Although there is a strong policy in favor of allowing a plaintiff to amend his complaint when faced with dismissal, see e. g. Otto v. American Mutual Insurance Company, 482 Pa. 202, 393 A.2d 450 (1978), we cannot conclude that the lower court abused its discretion in not doing so here. Instead of appealing the October 26 order, which was final and appealable, see Catanese v. Scirica, 437 Pa. 519, 263 A.2d 372 (1970); Love v. Temple University, 422 Pa. 30, 220 A.2d 838 (1970), appellant continued to seek redress below. This was improper. In Catanese v. Scirica, supra, the appellant had filed a complaint that was dismissed on the appellee's

[ 267 Pa. Super. Page 147]

    preliminary objections. The appellant then filed an amended complaint. The appellee again objected, and when the lower court sustained the objections and dismissed the amended complaint, the appellant appealed to the Supreme Court. The Supreme Court pointed out that the appellant should have appealed the original dismissal order because "[when the period during which an appeal could have been filed expired, the doctrine of res judicata became applicable to the cause of action the complaint attempted to state." 437 Pa. at 521, 263 A.2d at 374. (The court went on to say that in addition, appellant's amended complaint was a nullity because filed without leave of court.) The same reasoning applies here. When appellant did not appeal the October 26 order dismissing his original complaint, the order became res judicata. The lower court therefore properly refused to amend the October 26 order and give appellant leave to amend the complaint, for as the Supreme Court said in Catanese v. Scirica, supra, 437 Pa. at 522, 263 A.2d at 374, the amendment could only have attempted "to restate the cause of action that had been rendered res judicata by appellant's failure to appeal from the dismissal of the original complaint."

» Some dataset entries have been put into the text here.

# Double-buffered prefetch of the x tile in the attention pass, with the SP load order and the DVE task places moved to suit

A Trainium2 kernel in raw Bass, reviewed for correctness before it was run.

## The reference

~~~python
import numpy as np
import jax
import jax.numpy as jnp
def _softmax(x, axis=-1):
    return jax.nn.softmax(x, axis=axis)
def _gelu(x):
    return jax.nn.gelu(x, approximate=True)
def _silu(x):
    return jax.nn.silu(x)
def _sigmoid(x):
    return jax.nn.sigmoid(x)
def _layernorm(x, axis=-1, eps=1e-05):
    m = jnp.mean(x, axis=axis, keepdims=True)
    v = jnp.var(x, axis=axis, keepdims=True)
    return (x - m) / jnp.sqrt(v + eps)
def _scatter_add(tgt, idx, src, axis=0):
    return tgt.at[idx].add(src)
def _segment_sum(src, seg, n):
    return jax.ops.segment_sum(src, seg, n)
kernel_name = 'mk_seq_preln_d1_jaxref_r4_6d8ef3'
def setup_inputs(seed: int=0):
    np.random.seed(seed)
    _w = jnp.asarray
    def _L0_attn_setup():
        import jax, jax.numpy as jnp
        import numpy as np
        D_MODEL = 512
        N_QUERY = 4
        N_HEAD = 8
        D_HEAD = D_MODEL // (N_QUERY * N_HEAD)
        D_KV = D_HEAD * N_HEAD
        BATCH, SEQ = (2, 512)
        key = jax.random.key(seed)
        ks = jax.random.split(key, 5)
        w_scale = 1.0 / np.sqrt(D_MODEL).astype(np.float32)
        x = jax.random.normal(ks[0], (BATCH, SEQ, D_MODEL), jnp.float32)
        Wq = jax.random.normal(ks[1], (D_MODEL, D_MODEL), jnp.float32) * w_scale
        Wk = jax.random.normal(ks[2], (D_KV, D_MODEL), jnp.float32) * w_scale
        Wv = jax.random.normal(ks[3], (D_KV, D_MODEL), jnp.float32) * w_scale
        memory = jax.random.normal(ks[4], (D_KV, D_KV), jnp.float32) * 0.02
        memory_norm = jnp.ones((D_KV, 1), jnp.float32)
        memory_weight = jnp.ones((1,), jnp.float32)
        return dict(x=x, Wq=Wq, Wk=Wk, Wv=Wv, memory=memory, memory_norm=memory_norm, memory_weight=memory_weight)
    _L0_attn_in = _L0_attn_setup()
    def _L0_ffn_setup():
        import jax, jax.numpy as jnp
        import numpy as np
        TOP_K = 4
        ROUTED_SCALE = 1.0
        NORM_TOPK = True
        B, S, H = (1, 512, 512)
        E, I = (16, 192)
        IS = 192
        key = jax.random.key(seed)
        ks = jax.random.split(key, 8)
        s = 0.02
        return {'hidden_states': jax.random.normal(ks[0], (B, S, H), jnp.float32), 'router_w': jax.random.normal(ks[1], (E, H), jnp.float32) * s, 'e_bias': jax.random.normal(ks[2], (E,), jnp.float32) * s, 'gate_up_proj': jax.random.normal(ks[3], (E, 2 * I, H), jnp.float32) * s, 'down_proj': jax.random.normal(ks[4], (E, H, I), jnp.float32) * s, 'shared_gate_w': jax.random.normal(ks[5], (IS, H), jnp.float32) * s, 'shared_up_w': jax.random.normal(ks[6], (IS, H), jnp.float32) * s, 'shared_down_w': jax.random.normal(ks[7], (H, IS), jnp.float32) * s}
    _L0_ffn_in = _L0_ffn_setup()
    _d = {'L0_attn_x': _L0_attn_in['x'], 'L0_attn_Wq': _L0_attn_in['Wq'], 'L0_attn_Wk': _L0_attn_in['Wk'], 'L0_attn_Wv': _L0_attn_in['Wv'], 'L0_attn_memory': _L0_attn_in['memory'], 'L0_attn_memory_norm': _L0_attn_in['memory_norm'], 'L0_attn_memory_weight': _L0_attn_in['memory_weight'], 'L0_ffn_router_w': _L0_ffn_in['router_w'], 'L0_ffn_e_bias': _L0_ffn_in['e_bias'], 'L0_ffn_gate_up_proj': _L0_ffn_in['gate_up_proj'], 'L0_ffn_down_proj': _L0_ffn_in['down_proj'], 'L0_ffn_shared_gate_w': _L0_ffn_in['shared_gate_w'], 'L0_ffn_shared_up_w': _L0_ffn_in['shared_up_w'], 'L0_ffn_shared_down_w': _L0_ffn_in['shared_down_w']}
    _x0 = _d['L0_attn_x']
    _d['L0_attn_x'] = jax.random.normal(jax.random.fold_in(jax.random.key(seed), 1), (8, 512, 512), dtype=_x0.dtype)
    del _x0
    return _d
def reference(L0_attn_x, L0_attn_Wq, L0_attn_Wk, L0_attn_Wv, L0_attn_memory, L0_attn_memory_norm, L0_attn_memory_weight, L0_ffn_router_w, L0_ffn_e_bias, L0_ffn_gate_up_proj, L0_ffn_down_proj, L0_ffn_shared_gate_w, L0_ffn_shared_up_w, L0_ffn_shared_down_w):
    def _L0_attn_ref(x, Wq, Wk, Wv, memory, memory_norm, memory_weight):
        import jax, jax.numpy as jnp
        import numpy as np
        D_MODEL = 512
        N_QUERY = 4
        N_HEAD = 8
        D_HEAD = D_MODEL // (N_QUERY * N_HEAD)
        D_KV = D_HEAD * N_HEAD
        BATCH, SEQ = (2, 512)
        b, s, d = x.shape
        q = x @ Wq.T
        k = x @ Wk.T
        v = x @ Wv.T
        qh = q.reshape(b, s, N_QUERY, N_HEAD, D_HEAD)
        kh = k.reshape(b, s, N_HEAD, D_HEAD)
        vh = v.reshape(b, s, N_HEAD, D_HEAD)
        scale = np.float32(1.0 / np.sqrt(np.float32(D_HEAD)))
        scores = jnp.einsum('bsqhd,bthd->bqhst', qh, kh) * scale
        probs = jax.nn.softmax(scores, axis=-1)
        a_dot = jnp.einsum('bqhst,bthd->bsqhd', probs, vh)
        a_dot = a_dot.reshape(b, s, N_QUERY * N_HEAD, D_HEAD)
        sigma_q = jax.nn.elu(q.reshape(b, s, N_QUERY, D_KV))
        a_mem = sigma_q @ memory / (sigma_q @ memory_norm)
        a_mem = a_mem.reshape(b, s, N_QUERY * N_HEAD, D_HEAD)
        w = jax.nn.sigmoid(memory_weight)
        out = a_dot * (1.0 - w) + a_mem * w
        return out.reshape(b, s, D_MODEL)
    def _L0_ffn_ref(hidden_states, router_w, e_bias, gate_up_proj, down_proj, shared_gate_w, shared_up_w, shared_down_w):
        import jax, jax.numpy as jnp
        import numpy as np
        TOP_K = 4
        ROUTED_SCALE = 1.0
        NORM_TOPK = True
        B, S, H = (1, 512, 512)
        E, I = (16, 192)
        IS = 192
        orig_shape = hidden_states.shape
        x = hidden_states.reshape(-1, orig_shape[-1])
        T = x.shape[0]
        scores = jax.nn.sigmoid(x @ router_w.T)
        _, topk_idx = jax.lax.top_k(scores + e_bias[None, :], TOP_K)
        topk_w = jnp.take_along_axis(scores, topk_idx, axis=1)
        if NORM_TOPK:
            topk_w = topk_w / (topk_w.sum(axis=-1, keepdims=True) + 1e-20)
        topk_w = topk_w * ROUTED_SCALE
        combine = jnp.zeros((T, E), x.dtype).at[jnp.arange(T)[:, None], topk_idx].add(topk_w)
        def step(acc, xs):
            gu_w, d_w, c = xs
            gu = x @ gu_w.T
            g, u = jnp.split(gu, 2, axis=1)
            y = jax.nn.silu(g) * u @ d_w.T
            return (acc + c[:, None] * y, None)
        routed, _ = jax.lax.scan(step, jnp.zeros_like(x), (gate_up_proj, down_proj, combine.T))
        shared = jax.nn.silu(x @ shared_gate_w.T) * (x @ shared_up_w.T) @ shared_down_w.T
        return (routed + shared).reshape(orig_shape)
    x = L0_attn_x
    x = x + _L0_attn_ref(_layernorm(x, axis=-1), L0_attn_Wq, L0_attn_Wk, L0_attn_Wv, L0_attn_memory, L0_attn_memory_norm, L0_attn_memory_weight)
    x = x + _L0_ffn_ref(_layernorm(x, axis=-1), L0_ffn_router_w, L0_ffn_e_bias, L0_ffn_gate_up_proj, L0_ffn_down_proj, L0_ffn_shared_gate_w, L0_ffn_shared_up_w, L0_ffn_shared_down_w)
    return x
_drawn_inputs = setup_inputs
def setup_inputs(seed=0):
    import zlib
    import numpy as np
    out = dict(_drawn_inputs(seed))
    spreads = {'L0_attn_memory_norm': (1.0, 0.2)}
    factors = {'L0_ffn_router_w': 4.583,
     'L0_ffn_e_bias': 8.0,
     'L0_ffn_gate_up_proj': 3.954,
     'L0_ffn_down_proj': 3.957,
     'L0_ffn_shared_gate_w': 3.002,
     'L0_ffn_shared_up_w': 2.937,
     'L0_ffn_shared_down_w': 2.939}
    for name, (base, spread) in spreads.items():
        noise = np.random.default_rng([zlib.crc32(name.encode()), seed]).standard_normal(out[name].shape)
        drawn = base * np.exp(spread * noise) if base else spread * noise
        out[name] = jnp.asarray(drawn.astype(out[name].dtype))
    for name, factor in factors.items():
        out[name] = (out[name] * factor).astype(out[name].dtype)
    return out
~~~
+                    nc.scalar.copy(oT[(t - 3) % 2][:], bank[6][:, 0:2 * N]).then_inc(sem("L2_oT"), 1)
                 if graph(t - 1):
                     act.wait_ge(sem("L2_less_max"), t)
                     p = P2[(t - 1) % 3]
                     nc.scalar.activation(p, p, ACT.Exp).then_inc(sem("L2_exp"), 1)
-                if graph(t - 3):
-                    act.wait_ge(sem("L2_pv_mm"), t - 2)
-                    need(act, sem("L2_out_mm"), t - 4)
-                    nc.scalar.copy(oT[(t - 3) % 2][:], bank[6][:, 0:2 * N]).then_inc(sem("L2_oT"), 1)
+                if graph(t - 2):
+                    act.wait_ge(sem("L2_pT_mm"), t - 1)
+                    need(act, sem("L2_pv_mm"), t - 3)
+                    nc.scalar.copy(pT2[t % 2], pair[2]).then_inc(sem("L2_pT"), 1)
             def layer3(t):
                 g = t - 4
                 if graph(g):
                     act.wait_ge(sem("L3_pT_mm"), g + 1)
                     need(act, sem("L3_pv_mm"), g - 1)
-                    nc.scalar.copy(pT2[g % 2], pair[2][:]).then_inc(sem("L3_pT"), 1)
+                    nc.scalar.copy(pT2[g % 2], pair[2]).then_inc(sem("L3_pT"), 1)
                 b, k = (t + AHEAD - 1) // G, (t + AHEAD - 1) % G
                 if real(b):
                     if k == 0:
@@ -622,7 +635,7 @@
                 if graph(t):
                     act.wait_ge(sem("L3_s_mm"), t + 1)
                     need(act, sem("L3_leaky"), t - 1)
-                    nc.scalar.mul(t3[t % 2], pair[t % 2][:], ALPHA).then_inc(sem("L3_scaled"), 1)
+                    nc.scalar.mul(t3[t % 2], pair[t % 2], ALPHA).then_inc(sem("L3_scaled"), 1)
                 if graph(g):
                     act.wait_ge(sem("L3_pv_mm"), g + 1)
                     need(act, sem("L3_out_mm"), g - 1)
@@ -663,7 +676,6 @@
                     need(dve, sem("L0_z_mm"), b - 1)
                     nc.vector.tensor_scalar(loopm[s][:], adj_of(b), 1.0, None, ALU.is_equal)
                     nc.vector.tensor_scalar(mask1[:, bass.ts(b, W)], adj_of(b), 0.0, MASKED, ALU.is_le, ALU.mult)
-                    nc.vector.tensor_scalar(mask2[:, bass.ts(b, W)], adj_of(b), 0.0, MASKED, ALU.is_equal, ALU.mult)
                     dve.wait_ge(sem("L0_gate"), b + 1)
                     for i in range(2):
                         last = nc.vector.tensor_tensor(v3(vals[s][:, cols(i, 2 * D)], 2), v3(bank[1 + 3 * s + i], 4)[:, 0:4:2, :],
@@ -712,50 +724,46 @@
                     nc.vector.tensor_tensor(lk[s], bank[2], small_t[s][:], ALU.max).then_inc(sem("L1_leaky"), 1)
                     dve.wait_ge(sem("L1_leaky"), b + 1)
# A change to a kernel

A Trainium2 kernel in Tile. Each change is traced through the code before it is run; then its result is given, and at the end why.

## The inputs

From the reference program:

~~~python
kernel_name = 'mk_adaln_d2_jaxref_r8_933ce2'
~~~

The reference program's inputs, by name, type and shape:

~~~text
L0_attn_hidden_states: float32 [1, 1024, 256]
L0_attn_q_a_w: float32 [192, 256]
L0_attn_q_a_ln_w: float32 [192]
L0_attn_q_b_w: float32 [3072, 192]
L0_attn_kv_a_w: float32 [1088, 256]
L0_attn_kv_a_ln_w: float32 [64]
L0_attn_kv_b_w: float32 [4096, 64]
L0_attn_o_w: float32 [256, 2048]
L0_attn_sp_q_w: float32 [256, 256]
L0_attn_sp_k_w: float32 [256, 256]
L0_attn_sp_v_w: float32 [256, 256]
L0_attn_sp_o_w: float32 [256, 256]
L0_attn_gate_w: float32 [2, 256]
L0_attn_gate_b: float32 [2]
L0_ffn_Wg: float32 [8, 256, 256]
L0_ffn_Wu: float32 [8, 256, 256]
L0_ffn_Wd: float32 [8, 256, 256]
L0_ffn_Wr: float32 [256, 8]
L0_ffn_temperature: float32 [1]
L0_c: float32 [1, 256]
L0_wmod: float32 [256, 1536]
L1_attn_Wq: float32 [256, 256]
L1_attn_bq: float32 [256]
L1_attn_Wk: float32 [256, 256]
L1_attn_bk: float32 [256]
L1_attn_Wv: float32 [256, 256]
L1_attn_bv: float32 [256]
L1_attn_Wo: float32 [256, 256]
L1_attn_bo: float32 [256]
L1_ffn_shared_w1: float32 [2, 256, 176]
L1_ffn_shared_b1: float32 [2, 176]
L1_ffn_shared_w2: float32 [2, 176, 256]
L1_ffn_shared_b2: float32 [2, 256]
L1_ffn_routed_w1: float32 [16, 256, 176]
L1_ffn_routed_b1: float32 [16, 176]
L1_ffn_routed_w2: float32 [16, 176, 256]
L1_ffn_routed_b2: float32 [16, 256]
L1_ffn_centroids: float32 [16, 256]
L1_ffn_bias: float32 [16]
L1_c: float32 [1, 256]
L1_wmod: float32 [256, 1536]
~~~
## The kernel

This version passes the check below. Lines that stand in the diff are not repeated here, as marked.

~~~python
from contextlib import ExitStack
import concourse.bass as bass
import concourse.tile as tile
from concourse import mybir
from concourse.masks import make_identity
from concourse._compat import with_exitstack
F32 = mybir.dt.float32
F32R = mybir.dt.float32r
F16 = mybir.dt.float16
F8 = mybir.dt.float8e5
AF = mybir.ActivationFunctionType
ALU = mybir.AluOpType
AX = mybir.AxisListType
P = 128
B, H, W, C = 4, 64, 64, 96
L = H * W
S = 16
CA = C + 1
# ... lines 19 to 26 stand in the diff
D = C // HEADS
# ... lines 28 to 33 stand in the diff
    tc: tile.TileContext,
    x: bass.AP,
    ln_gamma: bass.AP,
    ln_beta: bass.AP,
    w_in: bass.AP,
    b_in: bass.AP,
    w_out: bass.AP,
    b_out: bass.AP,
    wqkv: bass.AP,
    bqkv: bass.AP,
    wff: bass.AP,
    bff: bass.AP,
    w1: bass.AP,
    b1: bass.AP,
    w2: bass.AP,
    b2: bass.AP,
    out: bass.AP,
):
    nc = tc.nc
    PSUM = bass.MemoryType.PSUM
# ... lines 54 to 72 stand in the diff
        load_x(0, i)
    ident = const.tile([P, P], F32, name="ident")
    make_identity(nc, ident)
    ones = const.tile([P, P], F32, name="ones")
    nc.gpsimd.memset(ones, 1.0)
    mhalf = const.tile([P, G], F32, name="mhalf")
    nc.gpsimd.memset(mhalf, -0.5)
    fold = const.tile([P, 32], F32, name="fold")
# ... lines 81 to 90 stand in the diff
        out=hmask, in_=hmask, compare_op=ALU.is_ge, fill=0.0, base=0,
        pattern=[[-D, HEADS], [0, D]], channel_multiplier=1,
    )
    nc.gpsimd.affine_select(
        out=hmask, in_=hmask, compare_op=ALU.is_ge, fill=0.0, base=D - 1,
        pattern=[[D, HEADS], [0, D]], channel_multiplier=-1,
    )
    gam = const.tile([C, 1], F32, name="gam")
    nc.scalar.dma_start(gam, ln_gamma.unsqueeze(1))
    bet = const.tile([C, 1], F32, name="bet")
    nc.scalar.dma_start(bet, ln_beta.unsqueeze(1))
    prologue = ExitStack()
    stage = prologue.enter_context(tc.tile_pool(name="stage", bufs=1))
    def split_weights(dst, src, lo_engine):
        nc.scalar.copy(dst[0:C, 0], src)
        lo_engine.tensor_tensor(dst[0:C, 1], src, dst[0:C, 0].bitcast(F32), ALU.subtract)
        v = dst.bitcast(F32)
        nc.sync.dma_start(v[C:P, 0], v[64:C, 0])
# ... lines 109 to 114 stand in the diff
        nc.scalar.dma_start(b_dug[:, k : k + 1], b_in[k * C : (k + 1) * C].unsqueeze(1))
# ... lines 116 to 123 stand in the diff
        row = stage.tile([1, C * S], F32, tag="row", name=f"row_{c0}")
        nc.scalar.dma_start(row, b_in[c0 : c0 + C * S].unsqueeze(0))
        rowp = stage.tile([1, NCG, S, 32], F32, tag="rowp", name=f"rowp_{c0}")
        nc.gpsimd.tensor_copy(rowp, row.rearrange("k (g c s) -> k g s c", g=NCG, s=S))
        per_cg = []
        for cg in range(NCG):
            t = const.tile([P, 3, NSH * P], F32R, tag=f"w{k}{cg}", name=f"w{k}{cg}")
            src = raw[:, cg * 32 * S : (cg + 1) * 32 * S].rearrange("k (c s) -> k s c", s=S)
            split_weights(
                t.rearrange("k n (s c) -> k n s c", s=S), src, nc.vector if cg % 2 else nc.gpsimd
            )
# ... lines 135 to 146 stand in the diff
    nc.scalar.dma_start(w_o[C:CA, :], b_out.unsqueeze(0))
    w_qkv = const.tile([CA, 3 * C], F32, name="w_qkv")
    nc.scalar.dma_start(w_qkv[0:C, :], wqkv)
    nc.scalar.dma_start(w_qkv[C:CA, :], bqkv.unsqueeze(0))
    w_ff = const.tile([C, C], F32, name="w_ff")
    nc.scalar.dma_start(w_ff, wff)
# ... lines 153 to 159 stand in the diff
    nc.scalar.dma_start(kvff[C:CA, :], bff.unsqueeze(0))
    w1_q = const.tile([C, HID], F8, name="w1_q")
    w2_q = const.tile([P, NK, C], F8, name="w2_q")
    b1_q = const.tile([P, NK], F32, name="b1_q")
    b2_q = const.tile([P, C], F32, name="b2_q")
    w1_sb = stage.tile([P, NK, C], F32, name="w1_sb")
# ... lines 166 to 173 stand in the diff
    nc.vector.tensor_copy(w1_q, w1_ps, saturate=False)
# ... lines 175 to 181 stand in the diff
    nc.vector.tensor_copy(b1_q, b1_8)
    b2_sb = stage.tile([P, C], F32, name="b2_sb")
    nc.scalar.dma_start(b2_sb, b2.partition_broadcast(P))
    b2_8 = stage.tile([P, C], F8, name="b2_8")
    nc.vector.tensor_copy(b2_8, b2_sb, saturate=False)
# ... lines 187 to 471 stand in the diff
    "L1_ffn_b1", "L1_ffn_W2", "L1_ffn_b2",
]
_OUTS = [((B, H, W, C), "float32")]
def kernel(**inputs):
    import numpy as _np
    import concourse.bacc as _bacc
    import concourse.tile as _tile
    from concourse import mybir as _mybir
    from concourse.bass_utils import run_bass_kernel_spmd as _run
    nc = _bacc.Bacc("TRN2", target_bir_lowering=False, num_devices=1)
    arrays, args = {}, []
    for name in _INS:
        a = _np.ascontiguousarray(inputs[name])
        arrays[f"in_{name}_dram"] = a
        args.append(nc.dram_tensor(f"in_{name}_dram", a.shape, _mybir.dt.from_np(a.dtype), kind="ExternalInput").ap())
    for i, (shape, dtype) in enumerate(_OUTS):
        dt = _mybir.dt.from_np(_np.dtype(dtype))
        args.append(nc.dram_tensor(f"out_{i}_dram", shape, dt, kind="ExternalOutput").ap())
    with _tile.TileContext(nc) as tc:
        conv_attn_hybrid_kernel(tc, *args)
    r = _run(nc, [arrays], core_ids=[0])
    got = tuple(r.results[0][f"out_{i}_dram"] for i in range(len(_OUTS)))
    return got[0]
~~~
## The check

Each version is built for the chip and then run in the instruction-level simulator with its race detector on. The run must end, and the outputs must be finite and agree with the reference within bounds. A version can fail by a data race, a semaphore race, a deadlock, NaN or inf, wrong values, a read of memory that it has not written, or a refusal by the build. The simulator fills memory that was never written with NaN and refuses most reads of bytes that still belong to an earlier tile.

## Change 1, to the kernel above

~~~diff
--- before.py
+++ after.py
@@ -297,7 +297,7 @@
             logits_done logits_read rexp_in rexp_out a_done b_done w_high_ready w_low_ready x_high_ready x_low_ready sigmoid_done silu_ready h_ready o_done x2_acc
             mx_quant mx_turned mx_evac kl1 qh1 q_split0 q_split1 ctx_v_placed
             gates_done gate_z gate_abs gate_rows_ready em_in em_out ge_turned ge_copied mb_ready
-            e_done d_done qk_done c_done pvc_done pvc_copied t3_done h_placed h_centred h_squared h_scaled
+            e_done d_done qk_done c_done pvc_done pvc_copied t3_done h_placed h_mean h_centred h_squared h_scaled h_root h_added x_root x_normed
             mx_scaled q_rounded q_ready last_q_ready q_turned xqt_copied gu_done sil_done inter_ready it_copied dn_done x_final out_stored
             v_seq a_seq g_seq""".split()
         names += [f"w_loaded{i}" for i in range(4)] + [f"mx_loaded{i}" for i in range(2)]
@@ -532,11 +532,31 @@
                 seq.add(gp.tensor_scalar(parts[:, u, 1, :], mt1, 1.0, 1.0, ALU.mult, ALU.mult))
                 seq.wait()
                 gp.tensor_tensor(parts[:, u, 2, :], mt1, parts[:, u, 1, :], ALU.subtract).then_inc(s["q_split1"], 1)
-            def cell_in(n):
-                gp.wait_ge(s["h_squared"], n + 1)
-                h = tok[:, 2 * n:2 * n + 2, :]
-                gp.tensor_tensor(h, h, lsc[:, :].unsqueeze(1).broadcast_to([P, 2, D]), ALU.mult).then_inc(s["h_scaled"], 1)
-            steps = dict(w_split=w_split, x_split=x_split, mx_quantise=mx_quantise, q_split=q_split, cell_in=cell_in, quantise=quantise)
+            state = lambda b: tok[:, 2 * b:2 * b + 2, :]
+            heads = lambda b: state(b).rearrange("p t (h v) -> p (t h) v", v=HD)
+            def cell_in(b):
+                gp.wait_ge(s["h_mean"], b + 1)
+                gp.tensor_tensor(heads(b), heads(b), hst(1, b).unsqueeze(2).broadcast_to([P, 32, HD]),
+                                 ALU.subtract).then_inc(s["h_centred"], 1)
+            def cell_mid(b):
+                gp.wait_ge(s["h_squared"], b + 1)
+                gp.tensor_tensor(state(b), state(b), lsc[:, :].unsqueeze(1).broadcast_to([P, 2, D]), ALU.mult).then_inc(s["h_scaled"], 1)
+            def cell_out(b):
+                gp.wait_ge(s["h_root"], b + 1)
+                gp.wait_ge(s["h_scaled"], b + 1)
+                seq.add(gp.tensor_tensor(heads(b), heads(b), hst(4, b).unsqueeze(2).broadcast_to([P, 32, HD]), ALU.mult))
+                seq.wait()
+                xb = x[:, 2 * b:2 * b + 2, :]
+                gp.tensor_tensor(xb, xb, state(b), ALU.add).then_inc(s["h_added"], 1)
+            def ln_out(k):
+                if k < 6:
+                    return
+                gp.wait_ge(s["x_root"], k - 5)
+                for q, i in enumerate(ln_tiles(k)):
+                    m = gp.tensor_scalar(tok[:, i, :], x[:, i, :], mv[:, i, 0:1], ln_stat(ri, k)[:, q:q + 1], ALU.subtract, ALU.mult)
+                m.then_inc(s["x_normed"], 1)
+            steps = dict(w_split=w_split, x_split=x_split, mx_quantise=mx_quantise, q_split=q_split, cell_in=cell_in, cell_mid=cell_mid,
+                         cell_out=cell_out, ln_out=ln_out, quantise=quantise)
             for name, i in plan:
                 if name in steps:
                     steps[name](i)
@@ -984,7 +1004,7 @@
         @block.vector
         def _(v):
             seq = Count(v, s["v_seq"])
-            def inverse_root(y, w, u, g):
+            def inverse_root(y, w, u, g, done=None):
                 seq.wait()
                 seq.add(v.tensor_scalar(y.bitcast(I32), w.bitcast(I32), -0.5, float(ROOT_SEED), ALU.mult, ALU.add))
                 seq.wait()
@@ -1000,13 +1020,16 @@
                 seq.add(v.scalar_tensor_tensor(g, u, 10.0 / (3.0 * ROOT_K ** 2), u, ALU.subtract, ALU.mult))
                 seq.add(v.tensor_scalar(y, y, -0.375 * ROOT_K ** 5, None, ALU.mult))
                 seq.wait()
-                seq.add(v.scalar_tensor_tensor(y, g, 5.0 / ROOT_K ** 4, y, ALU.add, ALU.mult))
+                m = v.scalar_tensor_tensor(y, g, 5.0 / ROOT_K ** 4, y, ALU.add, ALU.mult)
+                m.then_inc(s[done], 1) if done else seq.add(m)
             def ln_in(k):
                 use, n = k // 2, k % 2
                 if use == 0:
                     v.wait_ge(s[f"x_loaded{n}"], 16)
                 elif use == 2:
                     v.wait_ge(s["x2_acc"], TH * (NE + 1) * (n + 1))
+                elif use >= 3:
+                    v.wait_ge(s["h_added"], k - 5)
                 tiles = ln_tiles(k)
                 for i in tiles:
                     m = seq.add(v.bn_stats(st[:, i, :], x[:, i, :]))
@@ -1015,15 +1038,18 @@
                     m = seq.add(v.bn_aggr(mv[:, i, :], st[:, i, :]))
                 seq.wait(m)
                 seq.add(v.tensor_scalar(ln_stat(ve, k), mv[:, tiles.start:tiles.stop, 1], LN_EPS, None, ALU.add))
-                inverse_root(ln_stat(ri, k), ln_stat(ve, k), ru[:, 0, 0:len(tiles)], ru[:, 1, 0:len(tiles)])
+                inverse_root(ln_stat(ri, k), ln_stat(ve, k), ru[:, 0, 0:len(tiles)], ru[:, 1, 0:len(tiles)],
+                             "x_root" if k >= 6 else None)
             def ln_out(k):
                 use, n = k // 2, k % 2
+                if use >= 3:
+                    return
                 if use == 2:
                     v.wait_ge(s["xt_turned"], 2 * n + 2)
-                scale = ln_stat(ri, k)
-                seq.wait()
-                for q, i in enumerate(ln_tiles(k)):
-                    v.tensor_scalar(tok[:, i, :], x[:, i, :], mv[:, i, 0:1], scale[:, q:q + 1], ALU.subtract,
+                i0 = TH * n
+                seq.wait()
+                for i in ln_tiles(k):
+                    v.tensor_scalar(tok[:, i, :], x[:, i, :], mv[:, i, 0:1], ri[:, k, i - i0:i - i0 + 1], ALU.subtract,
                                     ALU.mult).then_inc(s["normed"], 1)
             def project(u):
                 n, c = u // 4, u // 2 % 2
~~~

Even if the October 26 order were not res judicata there would be no point in permitting appellant to amend the complaint to add the unnamed broker, since appellant could not have recovered from him.*fn2 No facts were alleged in the complaint suggesting the broker's liability. Moreover, in Burke v. Israel, 264 Pa. Super. 286, 399 A.2d 779 (1979), we made clear that where a plaintiff claims a commission based on a transaction involving real estate but does not plead that

[ 267 Pa. Super. Page 148]

    he is a licensed real estate broker, the complaint is properly dismissed.